- The Washington Times - Thursday, May 22, 2008

More than one out of every three positions in an elite FBI division that tracks al Qaeda terrorists is vacant, according to an internal bureau document. Efforts are under way at the FBI to canvass for “volunteers” to fill what the agency said is a “critical” need in its counterterrorism efforts.

A senior bureau official said yesterday that because of significant staffing shortages and a lack of experienced managers, the FBI cannot properly defend the United States against “another catastrophic and direct attack by Middle Eastern terrorists.”

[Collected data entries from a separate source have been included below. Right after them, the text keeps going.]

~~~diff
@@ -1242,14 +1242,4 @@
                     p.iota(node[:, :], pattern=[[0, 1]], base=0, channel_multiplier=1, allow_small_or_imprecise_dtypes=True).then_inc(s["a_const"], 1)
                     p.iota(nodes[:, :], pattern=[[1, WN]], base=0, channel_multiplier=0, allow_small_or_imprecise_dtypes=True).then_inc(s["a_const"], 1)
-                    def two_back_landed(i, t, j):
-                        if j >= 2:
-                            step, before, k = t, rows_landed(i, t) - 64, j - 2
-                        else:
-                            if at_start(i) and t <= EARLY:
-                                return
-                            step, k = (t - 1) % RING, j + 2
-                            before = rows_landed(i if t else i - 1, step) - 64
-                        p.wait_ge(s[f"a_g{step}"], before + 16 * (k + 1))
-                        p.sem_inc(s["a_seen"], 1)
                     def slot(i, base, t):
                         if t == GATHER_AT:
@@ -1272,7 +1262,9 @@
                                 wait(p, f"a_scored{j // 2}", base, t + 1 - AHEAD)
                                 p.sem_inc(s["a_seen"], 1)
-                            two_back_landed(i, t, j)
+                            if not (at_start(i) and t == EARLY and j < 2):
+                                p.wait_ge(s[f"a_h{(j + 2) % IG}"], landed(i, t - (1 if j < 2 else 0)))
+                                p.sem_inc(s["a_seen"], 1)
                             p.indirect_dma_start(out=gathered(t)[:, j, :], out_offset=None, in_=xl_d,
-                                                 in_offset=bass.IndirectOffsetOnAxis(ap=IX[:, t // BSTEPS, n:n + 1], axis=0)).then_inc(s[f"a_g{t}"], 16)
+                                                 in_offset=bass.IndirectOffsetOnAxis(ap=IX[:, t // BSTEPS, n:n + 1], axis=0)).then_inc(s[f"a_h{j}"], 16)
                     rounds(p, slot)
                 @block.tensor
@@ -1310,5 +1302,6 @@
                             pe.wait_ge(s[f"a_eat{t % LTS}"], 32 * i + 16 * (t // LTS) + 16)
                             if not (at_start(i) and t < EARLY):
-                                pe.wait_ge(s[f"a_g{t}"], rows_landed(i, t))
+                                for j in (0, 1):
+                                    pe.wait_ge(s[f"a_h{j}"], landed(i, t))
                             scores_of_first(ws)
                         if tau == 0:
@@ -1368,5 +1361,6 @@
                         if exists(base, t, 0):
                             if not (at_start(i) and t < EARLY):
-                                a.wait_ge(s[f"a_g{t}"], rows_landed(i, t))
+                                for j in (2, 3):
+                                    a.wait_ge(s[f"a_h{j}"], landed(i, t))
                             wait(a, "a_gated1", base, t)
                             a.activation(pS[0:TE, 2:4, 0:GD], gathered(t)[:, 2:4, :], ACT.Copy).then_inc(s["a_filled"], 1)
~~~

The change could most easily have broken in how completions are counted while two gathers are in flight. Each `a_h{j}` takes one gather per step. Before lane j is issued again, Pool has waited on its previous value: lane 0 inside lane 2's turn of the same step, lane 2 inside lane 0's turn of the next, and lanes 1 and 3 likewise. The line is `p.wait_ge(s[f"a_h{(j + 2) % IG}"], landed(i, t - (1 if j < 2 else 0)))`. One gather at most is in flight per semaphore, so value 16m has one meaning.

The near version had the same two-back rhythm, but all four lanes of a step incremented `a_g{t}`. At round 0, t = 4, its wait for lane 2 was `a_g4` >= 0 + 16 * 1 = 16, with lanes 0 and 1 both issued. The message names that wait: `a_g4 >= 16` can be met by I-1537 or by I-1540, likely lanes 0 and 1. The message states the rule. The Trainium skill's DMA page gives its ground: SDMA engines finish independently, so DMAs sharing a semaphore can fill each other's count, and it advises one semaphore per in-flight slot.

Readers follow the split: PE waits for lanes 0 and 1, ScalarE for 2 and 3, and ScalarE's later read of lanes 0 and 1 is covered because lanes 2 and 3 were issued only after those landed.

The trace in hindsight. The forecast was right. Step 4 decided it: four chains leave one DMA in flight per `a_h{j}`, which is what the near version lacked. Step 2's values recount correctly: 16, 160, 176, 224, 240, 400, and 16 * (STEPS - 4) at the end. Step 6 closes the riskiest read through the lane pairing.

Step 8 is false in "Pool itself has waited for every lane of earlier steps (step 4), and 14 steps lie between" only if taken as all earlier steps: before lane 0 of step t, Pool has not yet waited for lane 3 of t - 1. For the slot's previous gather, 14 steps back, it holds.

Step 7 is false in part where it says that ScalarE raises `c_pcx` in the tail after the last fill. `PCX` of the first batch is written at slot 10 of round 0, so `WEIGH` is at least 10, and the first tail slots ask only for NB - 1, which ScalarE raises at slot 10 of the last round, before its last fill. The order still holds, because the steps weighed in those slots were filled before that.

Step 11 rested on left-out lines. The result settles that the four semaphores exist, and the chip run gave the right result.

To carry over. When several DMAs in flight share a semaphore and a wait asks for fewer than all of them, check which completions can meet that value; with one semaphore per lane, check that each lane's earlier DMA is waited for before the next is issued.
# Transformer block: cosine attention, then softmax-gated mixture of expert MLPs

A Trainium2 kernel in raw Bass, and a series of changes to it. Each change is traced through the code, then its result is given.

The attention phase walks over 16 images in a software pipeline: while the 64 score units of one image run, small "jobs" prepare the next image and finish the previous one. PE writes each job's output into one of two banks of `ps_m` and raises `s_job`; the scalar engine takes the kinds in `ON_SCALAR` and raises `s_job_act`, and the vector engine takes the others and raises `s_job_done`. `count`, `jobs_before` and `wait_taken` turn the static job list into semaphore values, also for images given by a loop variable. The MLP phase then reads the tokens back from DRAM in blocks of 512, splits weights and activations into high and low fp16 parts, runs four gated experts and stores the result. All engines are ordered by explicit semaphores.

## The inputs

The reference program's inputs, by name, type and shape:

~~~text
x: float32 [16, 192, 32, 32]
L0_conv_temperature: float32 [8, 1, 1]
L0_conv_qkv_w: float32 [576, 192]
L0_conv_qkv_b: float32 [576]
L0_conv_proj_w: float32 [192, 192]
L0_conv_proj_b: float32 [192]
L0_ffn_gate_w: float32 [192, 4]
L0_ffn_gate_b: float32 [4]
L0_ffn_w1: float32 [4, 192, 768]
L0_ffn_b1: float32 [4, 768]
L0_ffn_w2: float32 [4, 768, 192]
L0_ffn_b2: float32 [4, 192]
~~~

Bassem Youssef, chief of the communications analysis unit of the FBI’s counterterrorism division, said the bureau’s International Terrorism Operations Sections (ITOS) — which include those that track al Qaeda terrorists — are “inexcusably understaffed.”

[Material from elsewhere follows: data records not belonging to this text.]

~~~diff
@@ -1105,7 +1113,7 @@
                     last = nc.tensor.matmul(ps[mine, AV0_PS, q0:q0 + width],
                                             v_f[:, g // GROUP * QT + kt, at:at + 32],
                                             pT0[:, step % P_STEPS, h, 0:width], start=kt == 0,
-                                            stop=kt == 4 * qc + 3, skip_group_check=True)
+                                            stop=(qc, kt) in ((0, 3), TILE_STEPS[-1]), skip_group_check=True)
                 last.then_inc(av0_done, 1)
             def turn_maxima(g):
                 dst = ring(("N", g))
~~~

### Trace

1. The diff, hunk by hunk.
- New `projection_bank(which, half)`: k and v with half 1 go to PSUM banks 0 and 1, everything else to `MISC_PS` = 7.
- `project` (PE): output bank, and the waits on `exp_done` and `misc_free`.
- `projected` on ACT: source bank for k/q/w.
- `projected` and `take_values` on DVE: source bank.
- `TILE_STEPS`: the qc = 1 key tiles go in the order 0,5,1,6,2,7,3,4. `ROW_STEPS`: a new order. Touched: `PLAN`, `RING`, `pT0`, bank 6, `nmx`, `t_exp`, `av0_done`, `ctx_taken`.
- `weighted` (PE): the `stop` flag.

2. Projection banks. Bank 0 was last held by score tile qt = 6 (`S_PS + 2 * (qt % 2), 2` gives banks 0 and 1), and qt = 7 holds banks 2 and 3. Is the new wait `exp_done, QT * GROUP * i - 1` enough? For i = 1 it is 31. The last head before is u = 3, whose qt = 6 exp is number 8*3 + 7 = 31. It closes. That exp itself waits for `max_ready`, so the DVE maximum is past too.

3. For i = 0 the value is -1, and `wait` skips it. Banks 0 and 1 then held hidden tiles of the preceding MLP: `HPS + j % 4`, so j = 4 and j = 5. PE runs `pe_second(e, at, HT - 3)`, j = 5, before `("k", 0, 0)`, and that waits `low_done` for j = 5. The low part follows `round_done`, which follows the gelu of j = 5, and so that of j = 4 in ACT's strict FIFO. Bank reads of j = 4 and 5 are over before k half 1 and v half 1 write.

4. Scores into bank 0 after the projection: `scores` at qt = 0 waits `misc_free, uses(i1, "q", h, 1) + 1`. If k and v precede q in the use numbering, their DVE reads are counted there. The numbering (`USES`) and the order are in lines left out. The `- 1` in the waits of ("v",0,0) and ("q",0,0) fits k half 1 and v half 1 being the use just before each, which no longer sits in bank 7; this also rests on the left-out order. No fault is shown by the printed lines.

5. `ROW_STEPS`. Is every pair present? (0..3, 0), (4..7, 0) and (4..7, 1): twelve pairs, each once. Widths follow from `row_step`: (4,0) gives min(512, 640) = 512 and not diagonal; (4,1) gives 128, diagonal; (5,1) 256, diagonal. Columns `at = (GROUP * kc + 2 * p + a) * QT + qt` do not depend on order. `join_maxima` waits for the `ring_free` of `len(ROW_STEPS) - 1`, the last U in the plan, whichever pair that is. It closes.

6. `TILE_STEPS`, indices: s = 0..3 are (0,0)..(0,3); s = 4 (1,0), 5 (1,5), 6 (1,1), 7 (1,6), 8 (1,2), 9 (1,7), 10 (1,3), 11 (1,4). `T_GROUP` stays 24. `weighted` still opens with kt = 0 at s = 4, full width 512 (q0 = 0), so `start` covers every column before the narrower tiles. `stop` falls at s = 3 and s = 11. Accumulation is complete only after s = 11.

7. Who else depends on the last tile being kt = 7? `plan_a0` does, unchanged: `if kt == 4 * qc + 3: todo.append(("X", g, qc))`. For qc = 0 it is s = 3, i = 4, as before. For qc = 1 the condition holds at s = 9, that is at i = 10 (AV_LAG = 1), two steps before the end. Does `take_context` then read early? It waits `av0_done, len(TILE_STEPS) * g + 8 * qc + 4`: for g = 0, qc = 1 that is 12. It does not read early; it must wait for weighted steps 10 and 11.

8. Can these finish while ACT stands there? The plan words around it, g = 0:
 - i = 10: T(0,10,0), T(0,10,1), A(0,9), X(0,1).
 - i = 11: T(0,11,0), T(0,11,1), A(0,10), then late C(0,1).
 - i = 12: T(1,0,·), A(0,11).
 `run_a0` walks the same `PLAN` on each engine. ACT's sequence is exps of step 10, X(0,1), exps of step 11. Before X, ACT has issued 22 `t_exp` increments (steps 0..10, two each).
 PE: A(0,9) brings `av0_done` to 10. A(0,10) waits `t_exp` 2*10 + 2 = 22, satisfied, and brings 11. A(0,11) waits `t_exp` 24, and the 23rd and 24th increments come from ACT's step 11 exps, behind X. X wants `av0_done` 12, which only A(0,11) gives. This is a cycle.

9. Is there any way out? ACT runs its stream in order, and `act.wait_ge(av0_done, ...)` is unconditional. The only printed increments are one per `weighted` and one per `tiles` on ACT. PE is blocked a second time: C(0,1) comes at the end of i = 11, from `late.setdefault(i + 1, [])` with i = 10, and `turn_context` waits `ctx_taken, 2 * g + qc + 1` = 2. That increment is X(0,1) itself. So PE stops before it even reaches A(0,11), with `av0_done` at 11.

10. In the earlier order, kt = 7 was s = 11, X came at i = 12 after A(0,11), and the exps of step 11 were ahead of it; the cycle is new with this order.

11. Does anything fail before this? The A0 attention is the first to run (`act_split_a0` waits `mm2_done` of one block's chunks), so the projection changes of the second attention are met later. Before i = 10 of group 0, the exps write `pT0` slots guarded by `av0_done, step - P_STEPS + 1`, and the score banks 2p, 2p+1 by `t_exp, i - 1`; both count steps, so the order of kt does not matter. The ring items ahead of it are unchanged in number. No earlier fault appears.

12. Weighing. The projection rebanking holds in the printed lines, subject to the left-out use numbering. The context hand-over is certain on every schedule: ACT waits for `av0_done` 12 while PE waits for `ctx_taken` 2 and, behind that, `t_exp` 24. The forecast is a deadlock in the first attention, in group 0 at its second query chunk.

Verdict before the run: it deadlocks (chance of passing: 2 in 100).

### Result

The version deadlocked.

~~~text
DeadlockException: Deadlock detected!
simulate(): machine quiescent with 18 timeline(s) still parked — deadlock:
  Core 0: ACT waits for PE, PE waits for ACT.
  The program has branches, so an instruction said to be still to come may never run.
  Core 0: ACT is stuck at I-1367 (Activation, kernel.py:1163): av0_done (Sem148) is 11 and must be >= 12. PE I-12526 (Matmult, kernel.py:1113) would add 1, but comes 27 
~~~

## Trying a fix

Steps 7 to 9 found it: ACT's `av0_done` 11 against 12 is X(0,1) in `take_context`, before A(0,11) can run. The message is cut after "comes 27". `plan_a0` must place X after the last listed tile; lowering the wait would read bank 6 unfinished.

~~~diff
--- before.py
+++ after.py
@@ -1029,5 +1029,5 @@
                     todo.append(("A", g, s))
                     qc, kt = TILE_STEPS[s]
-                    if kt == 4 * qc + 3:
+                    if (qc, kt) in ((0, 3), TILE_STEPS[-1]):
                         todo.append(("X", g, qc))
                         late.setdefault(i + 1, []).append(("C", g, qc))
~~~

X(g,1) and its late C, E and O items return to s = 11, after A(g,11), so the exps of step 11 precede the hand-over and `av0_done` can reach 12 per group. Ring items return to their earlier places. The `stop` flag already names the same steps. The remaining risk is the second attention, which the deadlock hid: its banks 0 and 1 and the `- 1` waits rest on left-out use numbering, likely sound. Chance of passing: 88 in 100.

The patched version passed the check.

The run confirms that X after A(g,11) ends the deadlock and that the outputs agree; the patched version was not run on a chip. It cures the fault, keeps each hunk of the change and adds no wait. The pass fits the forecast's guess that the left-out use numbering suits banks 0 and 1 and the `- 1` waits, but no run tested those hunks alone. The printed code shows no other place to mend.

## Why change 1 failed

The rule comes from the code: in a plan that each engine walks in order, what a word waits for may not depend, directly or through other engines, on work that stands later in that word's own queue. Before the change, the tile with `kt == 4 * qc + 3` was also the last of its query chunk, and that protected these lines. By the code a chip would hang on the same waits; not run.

FBI Assistant Director John Miller rebutted the charge late yesterday, saying the bureau had made “great and steady strides to build a domestically focused national security organization” and shifted its priorities to make prevention of another terrorist attack its top concern.

Mr. Miller noted that several years had passed without a successful terrorist attack by al Qaeda or its affiliates on U.S. soil. He said that by combining the FBI’s intelligence-gathering capabilities with its law-enforcement experience and authority, as well as its state and local partners, the bureau has disrupted several terrorist plots across the country and, by working with its intelligence community partners, it has helped to disrupt more plots globally.

“While we appreciate any employee’s views on the state and direction of the FBI, those assessments may be very limited in scope,” he said. “It is cynical to write off the work of so many dedicated FBI employees or the accomplishments of the bureau by suggesting that these efforts are failing, especially when they are not.”

Mr. Youssef, in a written statement delivered to the House Judiciary subcommittee on crime, terrorism and homeland security, said critical supervisory personnel within ITOS are at a staffing level of 62 percent, which has forced the FBI to recruit supervisors who lack the necessary background and expertise.

The FBI’s highest-ranking Arab-American agent and an FBI whistleblower who is suing the bureau for discrimination, Mr. Youssef cited a March 5 FBI e-mail sent to all counterterrorism employees at FBI headquarters in Washington that said: “Executive management is canvassing the division for volunteers to be permanently assigned to ITOS 1. This is due to the fact that ITOS 1 is currently at 62% of its funded staffing level.”

He said the memo also stated: “It is critical to the [counterterrorism] mission that these positions be filled as soon as possible.”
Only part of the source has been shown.